Again, your thoughts went to Natalia, without knowing her fate, before Peter, who was bleeding next to you. Have you considered that your relationship with her is perhaps more than just friendship? Didn't you state earlier that after you were dating Jake the first time, you had girlfriends?

[Note: Upon hearing this question, Ms. Duquesne sat in silence for several moments before answering. During this time, a series of emotions played across her face, as if she was replaying every moment she'd ever spent with the other woman.]

I guess… I guess I never thought about it before. When Nat first came to the team, I wanted to befriend her. She was new, she was a woman, and she was beautiful. Wait, did I just say she was beautiful? I did, didn't I? I suppose I never really thought about dating Nat, at least not consciously. I haven't been with a woman in over ten years. It's hard enough being a woman cop, but having a "controversial" sexual orientation thrown in there can be a career killer. Not that my team would necessarily cause issues, but others might.

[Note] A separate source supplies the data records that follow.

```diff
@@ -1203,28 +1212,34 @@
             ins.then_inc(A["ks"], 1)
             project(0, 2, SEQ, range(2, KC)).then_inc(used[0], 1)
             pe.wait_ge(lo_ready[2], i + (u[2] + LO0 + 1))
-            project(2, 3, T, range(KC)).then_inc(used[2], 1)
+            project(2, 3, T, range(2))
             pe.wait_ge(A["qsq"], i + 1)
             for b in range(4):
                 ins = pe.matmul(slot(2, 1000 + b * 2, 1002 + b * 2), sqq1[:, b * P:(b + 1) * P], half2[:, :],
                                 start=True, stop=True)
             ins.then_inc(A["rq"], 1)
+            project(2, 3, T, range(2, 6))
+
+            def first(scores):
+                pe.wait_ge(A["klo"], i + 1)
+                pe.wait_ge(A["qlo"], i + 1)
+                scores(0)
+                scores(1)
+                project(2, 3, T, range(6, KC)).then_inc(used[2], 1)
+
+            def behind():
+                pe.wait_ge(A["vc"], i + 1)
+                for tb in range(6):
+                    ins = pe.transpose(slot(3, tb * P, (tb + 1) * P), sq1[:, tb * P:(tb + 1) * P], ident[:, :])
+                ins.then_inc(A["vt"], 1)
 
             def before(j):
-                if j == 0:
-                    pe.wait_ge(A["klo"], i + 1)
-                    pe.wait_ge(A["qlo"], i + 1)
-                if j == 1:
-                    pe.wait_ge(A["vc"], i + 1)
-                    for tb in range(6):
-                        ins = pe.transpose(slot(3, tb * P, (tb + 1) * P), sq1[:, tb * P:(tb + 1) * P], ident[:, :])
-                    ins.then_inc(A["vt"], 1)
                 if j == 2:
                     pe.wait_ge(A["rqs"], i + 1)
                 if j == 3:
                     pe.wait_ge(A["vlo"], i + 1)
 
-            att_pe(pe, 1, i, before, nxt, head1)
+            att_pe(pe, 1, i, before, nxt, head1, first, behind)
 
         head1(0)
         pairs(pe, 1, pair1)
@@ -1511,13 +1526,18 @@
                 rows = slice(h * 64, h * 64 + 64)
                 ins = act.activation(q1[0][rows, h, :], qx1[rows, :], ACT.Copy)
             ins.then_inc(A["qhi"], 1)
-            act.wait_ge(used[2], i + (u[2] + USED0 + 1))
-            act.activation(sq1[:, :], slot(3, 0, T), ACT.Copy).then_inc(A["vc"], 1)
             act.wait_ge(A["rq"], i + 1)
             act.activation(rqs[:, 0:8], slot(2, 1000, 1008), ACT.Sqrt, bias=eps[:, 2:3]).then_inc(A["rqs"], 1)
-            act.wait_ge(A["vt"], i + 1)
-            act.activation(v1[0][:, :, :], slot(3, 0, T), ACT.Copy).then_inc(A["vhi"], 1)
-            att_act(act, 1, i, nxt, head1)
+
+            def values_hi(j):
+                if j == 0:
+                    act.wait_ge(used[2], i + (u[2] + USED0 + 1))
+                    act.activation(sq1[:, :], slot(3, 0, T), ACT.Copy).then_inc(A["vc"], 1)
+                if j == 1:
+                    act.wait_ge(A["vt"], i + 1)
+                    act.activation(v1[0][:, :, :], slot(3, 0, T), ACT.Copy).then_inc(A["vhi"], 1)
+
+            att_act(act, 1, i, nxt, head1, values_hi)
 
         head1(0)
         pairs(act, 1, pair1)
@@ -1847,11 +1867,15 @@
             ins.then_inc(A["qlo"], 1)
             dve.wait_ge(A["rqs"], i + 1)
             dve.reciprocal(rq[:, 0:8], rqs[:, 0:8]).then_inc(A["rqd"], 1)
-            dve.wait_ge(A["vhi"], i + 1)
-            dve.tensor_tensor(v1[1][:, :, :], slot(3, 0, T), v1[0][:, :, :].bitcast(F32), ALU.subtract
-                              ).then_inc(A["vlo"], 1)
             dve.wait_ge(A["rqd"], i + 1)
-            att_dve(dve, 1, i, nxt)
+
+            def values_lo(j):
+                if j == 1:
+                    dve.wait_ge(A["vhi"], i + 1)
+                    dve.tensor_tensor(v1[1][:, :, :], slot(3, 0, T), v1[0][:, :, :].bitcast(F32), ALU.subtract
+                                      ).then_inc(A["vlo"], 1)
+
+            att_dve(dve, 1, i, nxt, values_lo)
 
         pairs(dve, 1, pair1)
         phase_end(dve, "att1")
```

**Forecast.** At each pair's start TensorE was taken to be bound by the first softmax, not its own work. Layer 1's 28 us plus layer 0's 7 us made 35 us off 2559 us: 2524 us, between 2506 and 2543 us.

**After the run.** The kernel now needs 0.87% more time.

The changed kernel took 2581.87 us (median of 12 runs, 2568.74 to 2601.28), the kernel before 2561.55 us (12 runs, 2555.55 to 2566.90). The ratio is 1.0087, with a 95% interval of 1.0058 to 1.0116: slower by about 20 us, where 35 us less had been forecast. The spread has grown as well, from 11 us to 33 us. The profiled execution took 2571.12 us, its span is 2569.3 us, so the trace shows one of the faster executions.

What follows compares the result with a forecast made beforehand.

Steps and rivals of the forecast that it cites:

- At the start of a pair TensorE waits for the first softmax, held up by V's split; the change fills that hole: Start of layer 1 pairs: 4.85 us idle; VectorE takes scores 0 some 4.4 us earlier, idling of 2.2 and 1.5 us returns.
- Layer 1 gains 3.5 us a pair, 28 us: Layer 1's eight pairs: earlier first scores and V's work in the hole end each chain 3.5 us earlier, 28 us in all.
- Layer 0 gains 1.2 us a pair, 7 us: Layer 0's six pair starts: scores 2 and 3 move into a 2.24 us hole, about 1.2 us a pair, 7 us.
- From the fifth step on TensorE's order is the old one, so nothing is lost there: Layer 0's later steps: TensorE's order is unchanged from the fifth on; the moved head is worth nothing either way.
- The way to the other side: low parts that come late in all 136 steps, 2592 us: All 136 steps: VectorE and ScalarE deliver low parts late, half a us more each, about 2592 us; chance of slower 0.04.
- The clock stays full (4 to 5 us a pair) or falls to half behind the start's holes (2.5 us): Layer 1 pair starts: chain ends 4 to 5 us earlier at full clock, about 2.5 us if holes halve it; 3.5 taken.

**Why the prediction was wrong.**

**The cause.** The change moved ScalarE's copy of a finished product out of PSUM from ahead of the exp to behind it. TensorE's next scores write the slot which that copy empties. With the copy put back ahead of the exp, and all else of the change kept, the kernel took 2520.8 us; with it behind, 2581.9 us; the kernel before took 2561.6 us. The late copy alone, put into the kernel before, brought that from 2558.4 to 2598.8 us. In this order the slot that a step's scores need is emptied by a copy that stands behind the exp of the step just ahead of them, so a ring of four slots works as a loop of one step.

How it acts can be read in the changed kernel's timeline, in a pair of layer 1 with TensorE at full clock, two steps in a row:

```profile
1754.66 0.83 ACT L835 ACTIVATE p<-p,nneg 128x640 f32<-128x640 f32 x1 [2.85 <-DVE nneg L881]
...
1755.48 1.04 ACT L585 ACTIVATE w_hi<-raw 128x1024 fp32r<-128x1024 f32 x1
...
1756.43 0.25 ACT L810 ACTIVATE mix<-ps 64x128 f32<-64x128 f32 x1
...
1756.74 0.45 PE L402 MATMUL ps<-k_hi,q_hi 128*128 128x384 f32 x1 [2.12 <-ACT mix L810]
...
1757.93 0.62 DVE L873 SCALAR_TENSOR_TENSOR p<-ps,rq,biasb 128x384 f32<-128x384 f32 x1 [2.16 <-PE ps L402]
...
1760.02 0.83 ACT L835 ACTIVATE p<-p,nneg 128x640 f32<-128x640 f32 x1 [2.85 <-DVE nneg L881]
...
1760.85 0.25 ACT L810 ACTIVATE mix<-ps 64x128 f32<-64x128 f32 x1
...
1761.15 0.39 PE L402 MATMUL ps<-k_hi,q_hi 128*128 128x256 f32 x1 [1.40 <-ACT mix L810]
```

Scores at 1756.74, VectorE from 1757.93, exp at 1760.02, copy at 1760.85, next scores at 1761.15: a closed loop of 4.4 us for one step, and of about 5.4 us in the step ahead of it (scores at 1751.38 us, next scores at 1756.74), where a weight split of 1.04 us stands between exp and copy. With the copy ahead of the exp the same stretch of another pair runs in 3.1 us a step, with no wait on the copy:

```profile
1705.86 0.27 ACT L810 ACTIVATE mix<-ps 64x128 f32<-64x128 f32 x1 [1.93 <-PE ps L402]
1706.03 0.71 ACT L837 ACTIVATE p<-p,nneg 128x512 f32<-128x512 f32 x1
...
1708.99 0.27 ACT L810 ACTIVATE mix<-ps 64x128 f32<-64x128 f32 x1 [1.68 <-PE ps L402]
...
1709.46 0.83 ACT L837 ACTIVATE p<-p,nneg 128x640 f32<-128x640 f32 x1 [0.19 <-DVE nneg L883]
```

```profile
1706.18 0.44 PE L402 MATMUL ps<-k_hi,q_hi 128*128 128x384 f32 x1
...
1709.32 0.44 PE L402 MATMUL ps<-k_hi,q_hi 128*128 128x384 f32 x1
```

Have you told Natalia that you're attracted to her? Has she shown any signs that she might be attracted to you?

I don't know… I'm suddenly having to relive several years' worth of memories to see if I missed something, from either of us. I know how used I felt when we found out she was the mole, but by the same token, I was the first person to forgive her for it. I… I need to go now.

There's still time left in our session.

I understand that, but this is something I need to process on my own. I am very grateful for your time with me, but this isn't something I'm ready to discuss with a virtual stranger yet. I don't even know if I could talk to anyone I trust about this right now.

That's completely understandable. And if you should need an impartial ear, you're more than willing to make another appointment with me. But before you go, I'd like to ask you one last question. Are you actually going to talk to Natalia about this, or are you going to bury it like you have in the past and stick to the safety of dating men that you need to fix?

I honestly don't know. Hell, I don't even know if Nat's interested in women at all. All I know is that if I do choose to pursue this relationship, I want to do it the right way. And that means getting to know her better as a friend. Now, if you'll excuse me, I have to go make a phone call.